Divorce is often extremely difficult on children. This is true everywhere in the country, including in Tennessee. When their parents are at odds with each other, the children often feel insecure and unhappy. The children also worry about various aspects of their future in a divorce situation. Hence, in the best interest of the child, Tennessee courts typically ask the non-custodial parent to pay child support. It is mandatory to pay child support in the United States.

However, many parents have questions about child support. A parent may be able to find answers to their questions from various sources. However, a parent may still have some unanswered questions and it may be a good idea to consult an attorney.

For example, does receiving Families First support make a person ineligible to receive child support? Families First is a non-profit organization that provides support for parenting, marriage and other family relationships. The answer is no. When a parent receives Families First, the parent assigns child support payments to Tennessee. That means that after receiving child support from the non-custodial parent, the money will be distributed through the child support department.
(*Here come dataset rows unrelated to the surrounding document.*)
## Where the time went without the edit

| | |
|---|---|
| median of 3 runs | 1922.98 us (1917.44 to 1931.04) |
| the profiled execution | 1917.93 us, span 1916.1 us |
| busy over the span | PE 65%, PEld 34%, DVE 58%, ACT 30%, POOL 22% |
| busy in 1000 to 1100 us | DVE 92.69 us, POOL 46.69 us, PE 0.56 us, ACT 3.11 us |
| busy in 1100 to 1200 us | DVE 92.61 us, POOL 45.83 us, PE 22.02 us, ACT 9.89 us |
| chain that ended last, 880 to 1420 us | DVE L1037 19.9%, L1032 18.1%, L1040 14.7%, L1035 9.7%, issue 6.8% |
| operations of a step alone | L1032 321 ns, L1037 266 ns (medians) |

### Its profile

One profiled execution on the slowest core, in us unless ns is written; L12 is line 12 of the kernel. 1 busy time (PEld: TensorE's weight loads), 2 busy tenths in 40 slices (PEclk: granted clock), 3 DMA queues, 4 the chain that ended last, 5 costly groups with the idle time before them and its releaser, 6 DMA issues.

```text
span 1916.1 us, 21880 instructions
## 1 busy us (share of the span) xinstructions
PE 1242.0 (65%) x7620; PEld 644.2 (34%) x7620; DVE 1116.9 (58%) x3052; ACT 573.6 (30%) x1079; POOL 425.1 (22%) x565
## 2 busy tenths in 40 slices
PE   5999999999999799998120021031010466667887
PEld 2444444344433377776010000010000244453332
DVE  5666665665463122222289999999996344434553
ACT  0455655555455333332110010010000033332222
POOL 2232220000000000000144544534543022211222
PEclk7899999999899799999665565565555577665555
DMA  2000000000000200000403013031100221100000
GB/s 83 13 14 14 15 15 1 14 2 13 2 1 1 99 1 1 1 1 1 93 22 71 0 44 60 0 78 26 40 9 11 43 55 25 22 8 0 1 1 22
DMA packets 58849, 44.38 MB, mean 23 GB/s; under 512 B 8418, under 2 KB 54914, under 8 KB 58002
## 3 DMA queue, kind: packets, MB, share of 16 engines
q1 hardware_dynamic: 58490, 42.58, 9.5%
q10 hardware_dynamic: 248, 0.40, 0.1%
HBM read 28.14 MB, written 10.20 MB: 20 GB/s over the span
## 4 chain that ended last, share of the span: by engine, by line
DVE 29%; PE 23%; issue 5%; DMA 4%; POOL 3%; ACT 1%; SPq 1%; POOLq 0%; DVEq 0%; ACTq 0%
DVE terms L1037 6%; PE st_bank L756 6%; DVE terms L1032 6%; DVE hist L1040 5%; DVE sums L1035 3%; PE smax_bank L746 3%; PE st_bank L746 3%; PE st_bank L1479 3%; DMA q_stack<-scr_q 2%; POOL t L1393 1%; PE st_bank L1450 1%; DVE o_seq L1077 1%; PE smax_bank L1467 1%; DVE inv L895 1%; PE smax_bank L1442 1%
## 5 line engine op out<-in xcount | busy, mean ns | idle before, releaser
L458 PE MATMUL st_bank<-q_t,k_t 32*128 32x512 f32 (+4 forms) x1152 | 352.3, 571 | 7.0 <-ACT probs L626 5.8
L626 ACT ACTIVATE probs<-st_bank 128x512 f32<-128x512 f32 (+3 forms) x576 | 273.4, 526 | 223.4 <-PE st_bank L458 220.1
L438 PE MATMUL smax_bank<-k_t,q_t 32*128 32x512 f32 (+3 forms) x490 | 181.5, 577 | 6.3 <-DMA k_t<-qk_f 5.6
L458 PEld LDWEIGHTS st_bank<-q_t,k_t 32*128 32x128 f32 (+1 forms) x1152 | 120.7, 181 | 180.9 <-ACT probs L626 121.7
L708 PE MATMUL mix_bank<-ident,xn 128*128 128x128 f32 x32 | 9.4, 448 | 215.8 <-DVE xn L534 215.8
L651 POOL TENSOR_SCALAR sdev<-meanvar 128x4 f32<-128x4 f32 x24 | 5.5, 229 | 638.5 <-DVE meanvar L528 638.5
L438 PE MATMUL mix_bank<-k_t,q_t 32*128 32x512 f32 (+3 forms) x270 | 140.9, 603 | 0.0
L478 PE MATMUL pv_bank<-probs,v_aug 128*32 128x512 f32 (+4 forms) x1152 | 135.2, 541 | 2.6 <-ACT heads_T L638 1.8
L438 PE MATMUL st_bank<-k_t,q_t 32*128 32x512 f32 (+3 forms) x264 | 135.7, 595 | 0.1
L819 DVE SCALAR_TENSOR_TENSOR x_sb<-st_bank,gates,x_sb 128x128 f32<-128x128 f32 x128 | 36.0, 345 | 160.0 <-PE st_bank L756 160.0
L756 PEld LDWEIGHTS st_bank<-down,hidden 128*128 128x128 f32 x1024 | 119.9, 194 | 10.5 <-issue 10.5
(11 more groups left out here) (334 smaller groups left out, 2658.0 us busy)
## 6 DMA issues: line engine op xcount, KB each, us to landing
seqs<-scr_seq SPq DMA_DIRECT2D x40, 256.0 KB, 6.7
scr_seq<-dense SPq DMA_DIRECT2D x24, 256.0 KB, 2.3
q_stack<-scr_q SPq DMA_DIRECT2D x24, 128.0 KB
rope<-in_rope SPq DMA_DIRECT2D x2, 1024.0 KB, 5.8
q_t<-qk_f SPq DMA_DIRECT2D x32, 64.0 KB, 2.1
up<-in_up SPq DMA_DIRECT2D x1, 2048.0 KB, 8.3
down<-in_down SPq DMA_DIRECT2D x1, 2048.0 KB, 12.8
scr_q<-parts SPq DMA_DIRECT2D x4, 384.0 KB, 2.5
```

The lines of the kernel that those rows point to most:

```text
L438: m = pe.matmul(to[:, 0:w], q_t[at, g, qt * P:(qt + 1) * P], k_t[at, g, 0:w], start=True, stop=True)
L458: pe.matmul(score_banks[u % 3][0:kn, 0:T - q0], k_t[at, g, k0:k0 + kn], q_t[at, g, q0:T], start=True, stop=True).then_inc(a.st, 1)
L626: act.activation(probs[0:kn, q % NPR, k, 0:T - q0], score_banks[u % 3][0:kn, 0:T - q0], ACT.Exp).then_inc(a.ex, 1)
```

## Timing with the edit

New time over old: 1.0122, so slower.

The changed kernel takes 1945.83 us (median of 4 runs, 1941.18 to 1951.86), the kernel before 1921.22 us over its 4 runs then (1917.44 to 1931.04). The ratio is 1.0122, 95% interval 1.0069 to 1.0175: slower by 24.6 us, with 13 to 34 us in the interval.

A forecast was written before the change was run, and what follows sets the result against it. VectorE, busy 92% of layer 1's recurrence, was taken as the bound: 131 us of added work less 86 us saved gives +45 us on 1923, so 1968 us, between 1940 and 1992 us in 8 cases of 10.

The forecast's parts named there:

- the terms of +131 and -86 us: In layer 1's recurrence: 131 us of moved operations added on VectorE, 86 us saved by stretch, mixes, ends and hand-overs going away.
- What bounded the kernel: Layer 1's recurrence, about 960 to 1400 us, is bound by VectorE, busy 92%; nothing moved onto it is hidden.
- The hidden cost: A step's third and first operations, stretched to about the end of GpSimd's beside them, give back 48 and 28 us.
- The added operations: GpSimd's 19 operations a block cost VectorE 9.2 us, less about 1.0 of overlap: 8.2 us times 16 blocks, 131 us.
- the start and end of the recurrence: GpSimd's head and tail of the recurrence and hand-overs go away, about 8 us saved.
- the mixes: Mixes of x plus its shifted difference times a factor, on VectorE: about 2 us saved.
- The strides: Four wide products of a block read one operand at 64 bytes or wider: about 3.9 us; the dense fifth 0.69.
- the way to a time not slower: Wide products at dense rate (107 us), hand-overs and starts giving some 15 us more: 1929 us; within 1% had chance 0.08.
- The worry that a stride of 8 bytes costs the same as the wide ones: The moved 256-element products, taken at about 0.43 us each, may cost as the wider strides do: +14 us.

Any child support payment that the parent receives directly from the non-custodial parent must be sent to the court or Department of Human Services. The DHS can help in many ways. The DHS can help locate a missing parent. The DHS can also establish legal fatherhood. It always helps to have a legal father because social security benefits may be passed on legally without difficulty. A family's total income may increase upon receiving Families First and child support, often referred to as a "pass through." The DHS may also help to obtain more earnings from child support than Families First benefits will provide.

While the rules are clear, many parents face a number of complications when they try to resolve child support issues alone. Therefore, it may be beneficial for those parents to retain an attorney who is knowledgeable about Tennessee's child support system.